Harrison yanked the bandage off. His head was smooth; there was no gash, no mark to show where the blood had come from.
“It is beets, sah,” Harrison said, and laughed again.
“Beets?”
“Yes, sah.”
“It isn’t blood then, you mean?”
“No, sah.” Harrison moved farther into the living room and made to stand at the corner, but Richard asked him to sit. He perched on the edge of the chair. The smile left his face as he began to speak.
“I am coming from my hometown, sah. I am not telling anybody that our hometown is falling soon so that they are not saying I am saboteur. But everybody is knowing that the vandals are close. Even two days ago we are hearing shelling, but the town council say it is our troops practicing. So I’m taking my family and our goats to the inside-inside farm. Then I begin coming Port Harcourt because I am not knowing what happened to Master. Even I am sending message with the driver of Professor Blyden since many weeks ago.”
“I didn’t get any message.”
“Foolish man,” Harrison muttered, before he continued. “I am soaking cloth in fresh beet water and tying them in bandage and I am saying I am survivor of air raid. It is only how the militia people are allowing me to enter lorry. Only men with wounds is following the women and children.”
“So what happened in Nsukka? How did you leave?”
“It is many months now, sah. When I am hearing shelling I am packing your things and I am burying the manscrit inside box in the garden, near that small flower Jomo is planting the last time.”
“You buried the manuscript?”
“Yes, sah, because if not they are taking it from me on the road.”
“Yes, of course,” Richard said. It was unreasonable to hope that Harrison had brought In the Time of Roped Pots with him. “So how have you been getting on?”

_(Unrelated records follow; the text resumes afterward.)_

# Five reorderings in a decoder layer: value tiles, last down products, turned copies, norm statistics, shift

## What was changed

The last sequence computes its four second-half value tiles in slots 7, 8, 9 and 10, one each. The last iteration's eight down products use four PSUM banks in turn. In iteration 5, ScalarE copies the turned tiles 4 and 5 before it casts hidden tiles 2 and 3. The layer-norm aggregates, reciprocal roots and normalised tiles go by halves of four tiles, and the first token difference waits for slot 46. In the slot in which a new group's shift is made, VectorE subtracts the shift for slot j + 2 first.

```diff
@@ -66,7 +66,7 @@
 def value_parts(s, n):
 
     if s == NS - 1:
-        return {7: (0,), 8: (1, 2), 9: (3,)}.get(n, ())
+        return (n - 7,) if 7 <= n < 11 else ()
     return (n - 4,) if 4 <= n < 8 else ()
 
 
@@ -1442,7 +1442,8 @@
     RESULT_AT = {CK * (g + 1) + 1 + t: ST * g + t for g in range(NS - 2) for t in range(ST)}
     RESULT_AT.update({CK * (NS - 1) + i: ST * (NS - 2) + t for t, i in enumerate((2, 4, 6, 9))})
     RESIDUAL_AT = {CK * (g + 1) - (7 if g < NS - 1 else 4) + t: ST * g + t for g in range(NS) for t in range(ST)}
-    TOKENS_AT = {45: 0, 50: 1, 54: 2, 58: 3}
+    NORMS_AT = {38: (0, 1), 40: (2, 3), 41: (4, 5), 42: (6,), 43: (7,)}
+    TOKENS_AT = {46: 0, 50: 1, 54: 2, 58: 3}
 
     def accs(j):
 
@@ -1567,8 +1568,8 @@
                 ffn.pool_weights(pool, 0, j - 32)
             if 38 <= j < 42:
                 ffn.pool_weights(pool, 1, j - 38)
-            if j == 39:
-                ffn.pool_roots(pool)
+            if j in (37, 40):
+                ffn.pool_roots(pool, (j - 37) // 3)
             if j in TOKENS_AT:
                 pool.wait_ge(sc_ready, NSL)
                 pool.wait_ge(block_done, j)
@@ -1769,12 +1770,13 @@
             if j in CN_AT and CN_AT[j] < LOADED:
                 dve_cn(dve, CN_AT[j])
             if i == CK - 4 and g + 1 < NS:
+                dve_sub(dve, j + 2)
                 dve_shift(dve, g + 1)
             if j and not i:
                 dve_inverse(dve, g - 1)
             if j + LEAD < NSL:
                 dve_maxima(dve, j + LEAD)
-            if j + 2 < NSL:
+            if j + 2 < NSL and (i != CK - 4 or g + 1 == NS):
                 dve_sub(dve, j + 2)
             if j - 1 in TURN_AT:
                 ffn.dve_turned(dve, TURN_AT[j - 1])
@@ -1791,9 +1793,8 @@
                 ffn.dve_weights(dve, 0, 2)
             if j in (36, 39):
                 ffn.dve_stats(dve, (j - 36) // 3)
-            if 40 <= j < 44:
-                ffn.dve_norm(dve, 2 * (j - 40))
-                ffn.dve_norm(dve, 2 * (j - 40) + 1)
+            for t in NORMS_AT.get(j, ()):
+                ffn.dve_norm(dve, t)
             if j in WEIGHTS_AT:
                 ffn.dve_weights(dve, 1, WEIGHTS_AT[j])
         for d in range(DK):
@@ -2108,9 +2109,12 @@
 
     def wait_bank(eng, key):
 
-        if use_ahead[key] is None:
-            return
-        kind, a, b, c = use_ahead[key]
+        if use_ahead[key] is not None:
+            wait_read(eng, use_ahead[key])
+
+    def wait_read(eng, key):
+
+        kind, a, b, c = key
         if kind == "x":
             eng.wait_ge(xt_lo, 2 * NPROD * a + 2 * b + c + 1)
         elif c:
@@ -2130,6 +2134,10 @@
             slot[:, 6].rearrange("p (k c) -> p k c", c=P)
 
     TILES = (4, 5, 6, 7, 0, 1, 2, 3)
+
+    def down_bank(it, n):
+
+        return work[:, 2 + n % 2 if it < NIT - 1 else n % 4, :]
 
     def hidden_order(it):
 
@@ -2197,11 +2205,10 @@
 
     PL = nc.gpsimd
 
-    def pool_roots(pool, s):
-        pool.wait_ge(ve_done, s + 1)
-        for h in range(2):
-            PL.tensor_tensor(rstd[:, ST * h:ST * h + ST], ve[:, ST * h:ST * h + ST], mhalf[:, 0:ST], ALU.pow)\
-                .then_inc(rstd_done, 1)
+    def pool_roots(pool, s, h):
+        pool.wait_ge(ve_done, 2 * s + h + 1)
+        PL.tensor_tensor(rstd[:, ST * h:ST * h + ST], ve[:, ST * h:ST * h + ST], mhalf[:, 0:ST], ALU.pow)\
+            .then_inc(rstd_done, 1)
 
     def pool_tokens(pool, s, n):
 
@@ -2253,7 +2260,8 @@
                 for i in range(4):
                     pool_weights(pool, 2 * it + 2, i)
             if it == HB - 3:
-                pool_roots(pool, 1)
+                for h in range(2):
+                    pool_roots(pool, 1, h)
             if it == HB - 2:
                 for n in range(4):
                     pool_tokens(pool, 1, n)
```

Harrison shook his head. “Hunger is bad, sah. My people are watching the goats.”
“Watching the goats?”
“To see what they are eating, and after seeing they are boiling the same leaves and giving their children to drink. It is stopping kwashiorkor.”
“I see,” Richard said. “Now go to the Boys’ Quarters and have a wash.”
“Yes, sah.” Harrison stood up.
“And what are your plans now?”
“Sah?”
“Do you plan to go back to your hometown?”
Harrison fiddled with the arm bandage, thick with false blood. “No, sah. I am waiting until the war is ending so I am cooking for master.”
“Of course,” Richard said. It was a good thing two of Kainene’s stewards had gone off to join the army and only Ikejide was left.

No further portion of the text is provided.